Journée nationale des mémoires de la traite, de l’esclavage et de leur abolition

Le 10 mai 1802, le colonel Louis Delgrès, métis, commandant militaire de Basse-Terre en Guadeloupe, adressa « à l’univers entier le dernier cri de l’innocence et du désespoir ». Cet officier de la Révolution, fervent républicain, appliquant la devise révolutionnaire « vivre libre ou mourir », se donna la mort avec ses hommes le 28 mai suivant, dans leur refuge de l’Habitation Danglemont à Matouba, pour ne pas tomber entre les mains du général Richepance, qui avait rétabli l’esclavage sur l’île.

Pourtant c’est le 10 mai 2006, jour de promulgation de la loi Taubira qui instituait cette journée commémorative, que la République par la voix de son Président choisit comme référence pour sa pérennisation.

Les Francs-Maçons du Droit Humain honorent tous ceux qui œuvrèrent pour l’abolition de cette infamie que fut l’esclavage, et parmi eux le Frère Victor Schoelcher. Ils s’élèvent avec fermeté et intransigeance contre les survivances actuelles de ce crime, dont sont encore victimes de par le monde, mais aussi en France, trop d’hommes, et surtout de femmes et d’enfants. Rappelons nous l’enlèvement des jeunes filles par Boko Haram.

Ils souhaitent notamment que chacun, chacune soit vigilant(e) concernant les conditions de fabrication de ses vêtements, équipements sportifs ou matériel informatique. Par ailleurs, ils suivront les négociations concernant les réparations dues aux descendants de ces personnes pour préjudices subis.
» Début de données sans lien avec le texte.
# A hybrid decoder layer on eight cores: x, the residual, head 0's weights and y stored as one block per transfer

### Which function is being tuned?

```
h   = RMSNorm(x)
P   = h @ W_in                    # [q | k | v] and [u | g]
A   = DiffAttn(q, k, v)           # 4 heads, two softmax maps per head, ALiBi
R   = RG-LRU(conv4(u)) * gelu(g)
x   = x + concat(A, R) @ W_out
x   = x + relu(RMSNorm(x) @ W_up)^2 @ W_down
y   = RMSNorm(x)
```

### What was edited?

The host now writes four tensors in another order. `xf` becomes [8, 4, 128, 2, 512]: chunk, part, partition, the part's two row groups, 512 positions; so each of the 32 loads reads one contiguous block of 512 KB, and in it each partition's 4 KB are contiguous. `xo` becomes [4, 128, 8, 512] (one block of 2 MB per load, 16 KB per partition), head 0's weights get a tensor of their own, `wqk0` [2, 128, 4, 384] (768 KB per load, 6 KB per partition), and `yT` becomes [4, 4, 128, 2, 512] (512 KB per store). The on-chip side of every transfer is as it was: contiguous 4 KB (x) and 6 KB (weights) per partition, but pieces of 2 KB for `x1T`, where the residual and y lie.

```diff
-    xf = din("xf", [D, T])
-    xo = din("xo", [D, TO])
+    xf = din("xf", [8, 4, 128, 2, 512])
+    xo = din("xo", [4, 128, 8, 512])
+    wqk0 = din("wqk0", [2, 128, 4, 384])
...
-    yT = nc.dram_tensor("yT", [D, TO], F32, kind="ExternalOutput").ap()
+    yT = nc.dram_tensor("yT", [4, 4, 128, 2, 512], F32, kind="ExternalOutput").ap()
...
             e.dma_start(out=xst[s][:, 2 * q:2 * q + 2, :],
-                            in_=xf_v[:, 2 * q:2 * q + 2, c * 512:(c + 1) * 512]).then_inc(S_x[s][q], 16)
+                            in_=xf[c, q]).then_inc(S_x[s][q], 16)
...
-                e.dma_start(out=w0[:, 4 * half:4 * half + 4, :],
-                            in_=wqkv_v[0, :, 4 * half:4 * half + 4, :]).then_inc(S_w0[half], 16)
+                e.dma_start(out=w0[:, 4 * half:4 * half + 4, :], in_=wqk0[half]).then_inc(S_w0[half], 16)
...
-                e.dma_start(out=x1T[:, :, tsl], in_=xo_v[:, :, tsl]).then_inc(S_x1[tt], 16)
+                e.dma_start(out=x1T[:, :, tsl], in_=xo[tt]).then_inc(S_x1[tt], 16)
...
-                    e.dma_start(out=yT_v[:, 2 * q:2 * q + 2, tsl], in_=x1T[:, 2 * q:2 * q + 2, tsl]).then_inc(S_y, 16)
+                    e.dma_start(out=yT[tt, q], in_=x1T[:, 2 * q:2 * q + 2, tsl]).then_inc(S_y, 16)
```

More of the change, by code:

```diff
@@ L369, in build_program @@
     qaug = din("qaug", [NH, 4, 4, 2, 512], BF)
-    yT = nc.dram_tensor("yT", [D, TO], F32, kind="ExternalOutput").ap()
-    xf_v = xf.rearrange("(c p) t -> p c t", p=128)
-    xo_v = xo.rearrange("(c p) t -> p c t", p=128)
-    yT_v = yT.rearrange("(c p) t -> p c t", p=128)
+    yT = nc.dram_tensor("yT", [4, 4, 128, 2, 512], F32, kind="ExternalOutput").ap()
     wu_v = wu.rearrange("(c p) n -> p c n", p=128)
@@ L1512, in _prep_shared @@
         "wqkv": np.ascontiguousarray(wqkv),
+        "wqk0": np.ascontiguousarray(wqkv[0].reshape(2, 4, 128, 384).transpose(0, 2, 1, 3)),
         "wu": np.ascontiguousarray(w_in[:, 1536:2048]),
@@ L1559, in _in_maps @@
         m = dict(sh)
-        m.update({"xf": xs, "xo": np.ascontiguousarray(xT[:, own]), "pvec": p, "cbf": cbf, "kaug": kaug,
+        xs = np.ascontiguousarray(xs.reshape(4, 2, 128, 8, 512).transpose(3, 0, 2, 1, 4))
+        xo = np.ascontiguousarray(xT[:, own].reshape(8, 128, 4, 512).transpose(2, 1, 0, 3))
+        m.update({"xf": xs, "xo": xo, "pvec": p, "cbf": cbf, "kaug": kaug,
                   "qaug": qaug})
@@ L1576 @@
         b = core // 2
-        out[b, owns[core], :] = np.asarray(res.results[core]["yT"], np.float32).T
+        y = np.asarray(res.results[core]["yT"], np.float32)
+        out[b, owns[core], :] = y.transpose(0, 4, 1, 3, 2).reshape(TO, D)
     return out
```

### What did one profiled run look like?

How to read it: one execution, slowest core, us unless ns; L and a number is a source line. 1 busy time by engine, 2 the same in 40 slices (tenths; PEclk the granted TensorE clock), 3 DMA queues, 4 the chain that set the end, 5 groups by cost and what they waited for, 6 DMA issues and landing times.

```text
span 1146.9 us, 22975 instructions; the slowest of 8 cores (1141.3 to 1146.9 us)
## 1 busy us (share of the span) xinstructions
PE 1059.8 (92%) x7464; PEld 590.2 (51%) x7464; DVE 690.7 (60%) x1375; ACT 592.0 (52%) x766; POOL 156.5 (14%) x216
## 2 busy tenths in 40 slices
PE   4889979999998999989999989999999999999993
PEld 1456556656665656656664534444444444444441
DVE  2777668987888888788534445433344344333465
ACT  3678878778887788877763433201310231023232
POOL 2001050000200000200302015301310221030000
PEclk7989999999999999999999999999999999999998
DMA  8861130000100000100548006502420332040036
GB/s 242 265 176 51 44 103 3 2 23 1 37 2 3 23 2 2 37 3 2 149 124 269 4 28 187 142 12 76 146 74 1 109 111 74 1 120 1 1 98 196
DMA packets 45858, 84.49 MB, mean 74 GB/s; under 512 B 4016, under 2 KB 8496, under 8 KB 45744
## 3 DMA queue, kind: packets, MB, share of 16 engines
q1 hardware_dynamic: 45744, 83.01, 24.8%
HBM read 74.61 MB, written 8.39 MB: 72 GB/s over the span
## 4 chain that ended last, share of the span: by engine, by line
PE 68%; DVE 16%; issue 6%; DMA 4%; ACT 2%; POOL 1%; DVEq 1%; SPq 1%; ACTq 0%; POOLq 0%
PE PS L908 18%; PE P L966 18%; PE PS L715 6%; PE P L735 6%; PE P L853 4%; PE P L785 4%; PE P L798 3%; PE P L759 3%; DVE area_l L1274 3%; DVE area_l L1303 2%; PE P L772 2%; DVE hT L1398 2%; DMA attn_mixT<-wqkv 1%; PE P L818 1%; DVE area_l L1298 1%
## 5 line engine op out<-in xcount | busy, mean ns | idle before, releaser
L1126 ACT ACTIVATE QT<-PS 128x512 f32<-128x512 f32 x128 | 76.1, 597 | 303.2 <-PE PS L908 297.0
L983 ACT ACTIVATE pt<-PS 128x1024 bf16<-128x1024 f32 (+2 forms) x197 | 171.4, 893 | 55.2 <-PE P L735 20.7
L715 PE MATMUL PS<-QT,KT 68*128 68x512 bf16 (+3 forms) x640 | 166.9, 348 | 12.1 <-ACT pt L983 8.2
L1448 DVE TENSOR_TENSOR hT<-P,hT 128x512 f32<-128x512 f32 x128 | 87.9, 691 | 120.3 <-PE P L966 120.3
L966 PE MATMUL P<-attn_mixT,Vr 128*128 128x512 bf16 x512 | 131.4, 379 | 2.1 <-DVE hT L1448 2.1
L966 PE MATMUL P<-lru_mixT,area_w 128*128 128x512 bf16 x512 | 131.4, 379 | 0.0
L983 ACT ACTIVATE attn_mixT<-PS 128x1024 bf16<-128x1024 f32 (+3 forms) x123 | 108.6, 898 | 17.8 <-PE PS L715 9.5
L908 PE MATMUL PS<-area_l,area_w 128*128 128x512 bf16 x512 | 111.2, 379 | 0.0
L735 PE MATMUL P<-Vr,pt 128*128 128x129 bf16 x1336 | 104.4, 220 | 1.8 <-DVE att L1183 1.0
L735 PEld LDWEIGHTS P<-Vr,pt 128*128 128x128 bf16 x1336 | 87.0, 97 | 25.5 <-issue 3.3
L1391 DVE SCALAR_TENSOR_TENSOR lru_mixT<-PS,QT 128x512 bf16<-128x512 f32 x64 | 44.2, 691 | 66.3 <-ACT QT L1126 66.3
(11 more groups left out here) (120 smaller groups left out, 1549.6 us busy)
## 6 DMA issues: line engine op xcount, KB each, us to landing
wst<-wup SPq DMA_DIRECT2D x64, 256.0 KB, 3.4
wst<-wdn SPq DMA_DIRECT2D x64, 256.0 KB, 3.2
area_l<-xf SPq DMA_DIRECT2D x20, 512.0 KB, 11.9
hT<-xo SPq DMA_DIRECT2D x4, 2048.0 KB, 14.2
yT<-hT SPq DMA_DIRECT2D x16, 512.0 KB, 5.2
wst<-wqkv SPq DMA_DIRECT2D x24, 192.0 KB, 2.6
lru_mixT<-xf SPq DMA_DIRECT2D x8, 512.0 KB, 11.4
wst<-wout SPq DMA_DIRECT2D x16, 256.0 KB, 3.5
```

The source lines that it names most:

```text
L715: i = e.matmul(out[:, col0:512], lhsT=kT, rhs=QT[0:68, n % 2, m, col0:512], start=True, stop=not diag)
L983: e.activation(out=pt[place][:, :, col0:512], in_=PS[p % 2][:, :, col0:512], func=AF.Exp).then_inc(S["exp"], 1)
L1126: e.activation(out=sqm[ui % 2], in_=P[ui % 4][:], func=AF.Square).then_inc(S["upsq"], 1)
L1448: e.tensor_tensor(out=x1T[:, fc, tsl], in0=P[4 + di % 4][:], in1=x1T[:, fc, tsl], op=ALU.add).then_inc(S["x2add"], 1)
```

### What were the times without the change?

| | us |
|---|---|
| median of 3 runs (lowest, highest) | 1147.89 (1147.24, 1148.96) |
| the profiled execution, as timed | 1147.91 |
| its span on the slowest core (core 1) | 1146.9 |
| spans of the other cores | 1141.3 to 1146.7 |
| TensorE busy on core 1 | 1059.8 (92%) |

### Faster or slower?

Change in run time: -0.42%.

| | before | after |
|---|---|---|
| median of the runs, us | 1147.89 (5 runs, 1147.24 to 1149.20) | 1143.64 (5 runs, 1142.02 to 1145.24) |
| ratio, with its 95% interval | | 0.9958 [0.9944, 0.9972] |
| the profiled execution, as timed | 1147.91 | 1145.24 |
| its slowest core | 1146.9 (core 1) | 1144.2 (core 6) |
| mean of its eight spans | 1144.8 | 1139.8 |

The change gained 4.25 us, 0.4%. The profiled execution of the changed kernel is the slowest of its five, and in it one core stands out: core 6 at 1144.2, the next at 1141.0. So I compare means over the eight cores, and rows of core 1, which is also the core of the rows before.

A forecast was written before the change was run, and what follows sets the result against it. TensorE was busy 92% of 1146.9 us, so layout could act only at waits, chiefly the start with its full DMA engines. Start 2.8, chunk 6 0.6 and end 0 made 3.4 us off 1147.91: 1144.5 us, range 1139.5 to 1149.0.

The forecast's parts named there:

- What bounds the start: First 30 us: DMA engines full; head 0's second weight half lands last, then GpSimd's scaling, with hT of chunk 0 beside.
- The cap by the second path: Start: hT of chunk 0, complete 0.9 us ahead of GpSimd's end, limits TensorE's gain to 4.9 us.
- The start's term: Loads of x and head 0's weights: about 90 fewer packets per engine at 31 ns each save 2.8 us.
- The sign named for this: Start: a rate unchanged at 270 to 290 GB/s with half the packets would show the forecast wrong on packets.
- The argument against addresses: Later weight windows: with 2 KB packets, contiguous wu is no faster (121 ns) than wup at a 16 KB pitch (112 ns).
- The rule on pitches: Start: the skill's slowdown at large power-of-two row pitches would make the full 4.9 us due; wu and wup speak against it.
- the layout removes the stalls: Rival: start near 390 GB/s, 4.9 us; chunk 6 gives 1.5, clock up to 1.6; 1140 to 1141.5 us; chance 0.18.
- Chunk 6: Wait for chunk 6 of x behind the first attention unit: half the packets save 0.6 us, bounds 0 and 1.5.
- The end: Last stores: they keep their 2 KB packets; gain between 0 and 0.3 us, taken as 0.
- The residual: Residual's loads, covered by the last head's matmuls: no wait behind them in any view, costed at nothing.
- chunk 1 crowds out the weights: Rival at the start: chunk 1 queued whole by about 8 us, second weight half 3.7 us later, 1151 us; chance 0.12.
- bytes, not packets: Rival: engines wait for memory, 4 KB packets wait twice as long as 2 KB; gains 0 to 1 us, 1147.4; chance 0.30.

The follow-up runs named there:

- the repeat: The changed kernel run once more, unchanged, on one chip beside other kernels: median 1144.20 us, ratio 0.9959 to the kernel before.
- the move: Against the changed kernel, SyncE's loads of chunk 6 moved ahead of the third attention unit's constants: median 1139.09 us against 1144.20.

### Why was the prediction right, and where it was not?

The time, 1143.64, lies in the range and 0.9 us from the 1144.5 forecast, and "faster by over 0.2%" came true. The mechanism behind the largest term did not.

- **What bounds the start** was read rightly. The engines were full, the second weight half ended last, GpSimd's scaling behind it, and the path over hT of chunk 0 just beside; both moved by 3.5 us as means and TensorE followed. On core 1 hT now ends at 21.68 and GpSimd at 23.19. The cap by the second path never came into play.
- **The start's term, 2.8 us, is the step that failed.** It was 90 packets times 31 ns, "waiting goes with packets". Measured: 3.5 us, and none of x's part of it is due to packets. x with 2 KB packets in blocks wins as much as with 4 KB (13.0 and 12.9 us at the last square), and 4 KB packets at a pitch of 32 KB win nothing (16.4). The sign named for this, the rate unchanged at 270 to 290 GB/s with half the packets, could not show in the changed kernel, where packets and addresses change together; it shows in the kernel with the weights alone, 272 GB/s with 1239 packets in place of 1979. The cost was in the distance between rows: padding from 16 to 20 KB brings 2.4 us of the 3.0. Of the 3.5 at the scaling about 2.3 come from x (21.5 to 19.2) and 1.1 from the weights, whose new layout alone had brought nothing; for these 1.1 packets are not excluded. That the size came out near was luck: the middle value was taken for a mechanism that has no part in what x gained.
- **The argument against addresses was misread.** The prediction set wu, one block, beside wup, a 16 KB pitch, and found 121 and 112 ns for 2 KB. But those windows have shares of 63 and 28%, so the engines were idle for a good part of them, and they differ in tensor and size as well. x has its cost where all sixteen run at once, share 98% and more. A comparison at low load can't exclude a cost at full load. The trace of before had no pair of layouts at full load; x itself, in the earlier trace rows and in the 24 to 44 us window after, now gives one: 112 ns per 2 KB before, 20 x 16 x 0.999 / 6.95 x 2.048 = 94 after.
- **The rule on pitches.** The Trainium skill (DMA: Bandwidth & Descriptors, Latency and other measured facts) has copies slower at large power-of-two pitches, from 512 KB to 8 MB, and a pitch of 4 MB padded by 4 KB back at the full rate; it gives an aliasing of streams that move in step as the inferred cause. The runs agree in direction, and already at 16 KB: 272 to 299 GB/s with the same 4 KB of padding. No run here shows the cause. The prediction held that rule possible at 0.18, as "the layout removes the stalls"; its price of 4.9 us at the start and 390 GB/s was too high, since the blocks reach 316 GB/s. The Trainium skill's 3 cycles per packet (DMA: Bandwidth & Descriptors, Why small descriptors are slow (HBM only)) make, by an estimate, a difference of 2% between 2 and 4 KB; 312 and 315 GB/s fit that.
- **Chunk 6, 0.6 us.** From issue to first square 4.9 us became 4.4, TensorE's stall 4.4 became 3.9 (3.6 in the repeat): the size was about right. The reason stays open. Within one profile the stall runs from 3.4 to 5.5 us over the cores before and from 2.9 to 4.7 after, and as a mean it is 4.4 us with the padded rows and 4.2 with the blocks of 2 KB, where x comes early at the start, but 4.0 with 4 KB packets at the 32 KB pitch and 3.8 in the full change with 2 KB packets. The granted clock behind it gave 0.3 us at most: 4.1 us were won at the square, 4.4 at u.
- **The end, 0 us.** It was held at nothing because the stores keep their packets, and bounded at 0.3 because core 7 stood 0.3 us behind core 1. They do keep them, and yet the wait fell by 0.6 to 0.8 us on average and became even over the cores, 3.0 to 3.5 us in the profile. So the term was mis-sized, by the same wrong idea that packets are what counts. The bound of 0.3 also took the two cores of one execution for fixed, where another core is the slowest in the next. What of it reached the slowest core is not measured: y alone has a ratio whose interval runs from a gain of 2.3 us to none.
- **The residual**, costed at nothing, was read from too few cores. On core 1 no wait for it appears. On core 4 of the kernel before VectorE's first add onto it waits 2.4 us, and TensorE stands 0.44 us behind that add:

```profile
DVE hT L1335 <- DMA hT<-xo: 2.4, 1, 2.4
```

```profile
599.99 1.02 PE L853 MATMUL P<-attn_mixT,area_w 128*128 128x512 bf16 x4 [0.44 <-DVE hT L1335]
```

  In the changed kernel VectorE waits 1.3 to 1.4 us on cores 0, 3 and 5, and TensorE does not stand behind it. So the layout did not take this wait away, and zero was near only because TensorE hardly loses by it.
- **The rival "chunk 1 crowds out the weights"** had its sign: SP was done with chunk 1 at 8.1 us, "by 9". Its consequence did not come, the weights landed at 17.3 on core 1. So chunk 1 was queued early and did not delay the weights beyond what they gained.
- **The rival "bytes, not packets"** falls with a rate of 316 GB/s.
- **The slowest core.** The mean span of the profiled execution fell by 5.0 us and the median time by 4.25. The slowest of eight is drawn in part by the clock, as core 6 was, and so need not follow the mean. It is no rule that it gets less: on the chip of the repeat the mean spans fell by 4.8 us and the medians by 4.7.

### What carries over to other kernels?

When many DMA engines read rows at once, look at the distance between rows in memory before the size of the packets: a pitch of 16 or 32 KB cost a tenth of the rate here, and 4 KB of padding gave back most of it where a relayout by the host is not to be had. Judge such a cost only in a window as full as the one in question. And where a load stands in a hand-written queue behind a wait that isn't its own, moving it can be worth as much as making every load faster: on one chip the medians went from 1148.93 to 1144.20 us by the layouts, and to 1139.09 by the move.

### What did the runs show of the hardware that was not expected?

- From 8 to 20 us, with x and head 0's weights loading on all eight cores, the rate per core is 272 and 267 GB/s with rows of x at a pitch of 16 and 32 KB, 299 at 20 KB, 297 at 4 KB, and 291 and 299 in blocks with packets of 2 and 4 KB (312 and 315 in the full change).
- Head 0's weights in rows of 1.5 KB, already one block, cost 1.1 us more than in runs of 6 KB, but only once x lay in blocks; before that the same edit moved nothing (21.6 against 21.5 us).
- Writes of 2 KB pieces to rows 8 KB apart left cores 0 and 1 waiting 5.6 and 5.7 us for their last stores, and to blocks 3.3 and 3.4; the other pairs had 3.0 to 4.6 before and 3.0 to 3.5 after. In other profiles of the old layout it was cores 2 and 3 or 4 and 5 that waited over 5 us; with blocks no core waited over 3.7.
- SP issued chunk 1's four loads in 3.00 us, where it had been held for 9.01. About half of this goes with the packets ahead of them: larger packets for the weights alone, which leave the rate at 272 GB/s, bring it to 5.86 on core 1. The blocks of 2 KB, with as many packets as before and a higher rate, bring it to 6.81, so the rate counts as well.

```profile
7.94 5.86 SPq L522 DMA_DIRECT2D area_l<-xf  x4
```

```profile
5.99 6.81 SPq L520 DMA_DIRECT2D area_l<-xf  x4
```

A noter qu’en Outre-mer, les dates de commémoration correspondent aux différentes proclamations des décrets abolissant l’esclavage dans les colonies tout au long de l’année 1848. N’oublions pas !
Le 22 mai en Martinique
Le 27 mai en Guadeloupe
Le 10 août en Guyane
Le 20 décembre à la Réunion

La Fédération française du DROIT HUMAIN

vendredi 12 mai 2017 3 commentaires
  • 3
    Jean_de_Mazargues 12 mai 2017 à 09:04 / Répondre

    S’agissant des réparations financières, c’est une impasse juridique. Il y a bien ici ou là des associations qui lancent ou poursuivent des actions en justice, mais c’est sans issue. Ces contentieux sont et seront perdus.

  • 2
    astronome64 12 mai 2017 à 06:08 / Répondre

    Peut on m’expliquer quelles sont ces négociations concernant des réparations ?

  • 1
    yonnel ghernaouti, YG 12 mai 2017 à 06:05 / Répondre

    A Paris, la rue Richepance est devenue, en 2001 seulement, la rue du chevalier-de-Saint-George…
    Mais combien de rue (général Antoine) Richepance existe-t-il encore en France ?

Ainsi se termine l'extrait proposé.